There is a growing sense that we should seize the opportunity to reshape the world for the better as we manifestly failed to do after the 2008 financial crisis
More importantly, as we look beyond the immediate emergency to the future, there is a growing sense that we should seize the opportunity to reshape the world for the better as we manifestly failed to do after the 2008 financial crisis. The unanticipated benefits of the lockdowns imposed in many cities and countries – the drop in air-pollution and rise in community spirit and appreciation of public healthcare services – are changes that few people want to see reversed. Businesses with a strong sense of their social purpose and responsibilities to people and planet will have a major role in redefining what we value and how we function as a society, as well as in tackling global challenges such as climate change.

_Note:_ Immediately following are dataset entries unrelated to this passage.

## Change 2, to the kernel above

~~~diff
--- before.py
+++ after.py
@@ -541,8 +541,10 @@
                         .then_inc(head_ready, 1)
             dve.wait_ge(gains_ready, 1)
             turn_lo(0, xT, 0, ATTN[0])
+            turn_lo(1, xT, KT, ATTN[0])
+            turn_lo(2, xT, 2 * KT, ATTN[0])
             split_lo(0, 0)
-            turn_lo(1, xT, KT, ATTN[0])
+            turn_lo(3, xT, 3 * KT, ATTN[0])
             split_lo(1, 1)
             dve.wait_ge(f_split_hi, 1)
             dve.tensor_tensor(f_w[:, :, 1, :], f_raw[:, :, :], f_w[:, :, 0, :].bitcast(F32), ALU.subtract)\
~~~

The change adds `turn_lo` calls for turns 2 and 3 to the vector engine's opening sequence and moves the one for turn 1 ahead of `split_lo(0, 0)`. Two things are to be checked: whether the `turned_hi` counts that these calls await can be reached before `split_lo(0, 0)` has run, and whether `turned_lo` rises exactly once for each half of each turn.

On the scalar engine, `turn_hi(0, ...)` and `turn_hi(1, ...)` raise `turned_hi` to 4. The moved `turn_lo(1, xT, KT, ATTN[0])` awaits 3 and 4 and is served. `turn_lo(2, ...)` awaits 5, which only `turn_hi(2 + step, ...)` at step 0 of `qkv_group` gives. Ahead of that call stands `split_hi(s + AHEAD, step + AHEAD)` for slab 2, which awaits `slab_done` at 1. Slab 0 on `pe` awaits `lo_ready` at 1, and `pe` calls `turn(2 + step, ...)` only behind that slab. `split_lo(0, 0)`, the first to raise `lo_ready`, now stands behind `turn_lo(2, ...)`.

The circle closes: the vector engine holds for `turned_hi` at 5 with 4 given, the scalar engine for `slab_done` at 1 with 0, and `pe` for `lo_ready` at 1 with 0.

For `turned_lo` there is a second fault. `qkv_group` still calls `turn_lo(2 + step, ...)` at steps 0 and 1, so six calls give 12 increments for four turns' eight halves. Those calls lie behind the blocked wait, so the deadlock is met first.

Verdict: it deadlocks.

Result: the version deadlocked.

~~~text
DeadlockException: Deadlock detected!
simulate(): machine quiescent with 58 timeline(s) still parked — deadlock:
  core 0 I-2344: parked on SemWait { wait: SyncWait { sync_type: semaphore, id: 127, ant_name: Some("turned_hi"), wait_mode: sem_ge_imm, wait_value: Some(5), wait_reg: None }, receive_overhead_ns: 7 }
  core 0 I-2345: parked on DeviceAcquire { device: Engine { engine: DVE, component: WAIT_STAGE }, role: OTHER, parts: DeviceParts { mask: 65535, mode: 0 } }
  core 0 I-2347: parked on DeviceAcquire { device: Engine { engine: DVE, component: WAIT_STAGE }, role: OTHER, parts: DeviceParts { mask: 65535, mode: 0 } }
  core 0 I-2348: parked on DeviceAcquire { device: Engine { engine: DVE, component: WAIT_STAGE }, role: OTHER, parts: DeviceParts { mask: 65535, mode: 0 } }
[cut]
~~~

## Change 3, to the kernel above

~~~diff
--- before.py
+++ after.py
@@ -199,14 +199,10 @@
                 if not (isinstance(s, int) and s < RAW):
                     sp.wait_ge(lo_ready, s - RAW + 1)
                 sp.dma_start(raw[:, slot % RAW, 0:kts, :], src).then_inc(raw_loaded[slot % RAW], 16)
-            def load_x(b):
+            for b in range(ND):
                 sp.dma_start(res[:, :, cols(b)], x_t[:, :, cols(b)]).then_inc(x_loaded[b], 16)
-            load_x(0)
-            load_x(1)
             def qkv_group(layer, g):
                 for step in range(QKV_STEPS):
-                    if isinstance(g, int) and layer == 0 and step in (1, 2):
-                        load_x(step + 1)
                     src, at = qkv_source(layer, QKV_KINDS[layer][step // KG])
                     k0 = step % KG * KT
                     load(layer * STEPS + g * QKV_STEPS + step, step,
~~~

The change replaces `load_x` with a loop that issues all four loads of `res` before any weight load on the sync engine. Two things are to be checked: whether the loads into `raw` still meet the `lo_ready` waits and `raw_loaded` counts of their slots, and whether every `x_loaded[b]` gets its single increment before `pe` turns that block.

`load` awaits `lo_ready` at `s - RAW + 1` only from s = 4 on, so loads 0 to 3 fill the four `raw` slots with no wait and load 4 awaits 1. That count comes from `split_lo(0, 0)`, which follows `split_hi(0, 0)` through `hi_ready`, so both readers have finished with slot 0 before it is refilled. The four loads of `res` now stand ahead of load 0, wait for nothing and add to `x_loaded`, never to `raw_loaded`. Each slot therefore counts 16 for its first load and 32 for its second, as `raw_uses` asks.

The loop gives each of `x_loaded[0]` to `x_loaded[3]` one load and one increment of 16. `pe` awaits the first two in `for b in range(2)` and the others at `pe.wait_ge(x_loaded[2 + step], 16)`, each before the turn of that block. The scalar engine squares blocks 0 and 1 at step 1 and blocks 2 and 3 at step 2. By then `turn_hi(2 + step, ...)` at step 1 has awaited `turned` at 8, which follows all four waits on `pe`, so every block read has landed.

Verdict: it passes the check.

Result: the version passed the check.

Andrew White, the Associate Dean of Executive Education at Oxford Saïd, is clear that business schools, more than ever before, need to be championing the value of education as a pathway to solving the societal challenges and corporate transformations facing all of us. “This is why education and a place like Oxford matter and why the classroom is such an important place. In creating a safe space for these kinds of strategic discussions, we are about the development of people, and why that matters. A space like ours can be free from bigger conflicts of interest. So, if I'm coaching you, I'm coaching you—and I've not got half-an-eye on a commercial opportunity that might sit behind that,” he expounds.
Oxford University’s Saïd Business School has been working with the likes of the World Economic Forum for well over a decade in trying to build solutions and momentum for global issues. This has recently taken a more central form in their purpose-driven mission ‘World Challenges: Oxford Answers’, where the school is leading the way in bringing the world-class expertise that Oxford University as a whole offers, to specific challenges and issues that the business school’s organizational clients are facing.
This is a significant step change from the way business schools operated in the past. As White notes, “Programs we did a decade ago introduced executives to new ideas around concepts like water conservation and neuroscience. Today we bring real application of these insights to our participants to help solve their particular, specific challenges.” He also sees that business schools by themselves have certain limitations, as well as unique convening opportunities. “We recognize that a business school is no longer sufficient by itself to educate leaders today, but it is an amazing platform to do that when it sits within a university ecosystem.”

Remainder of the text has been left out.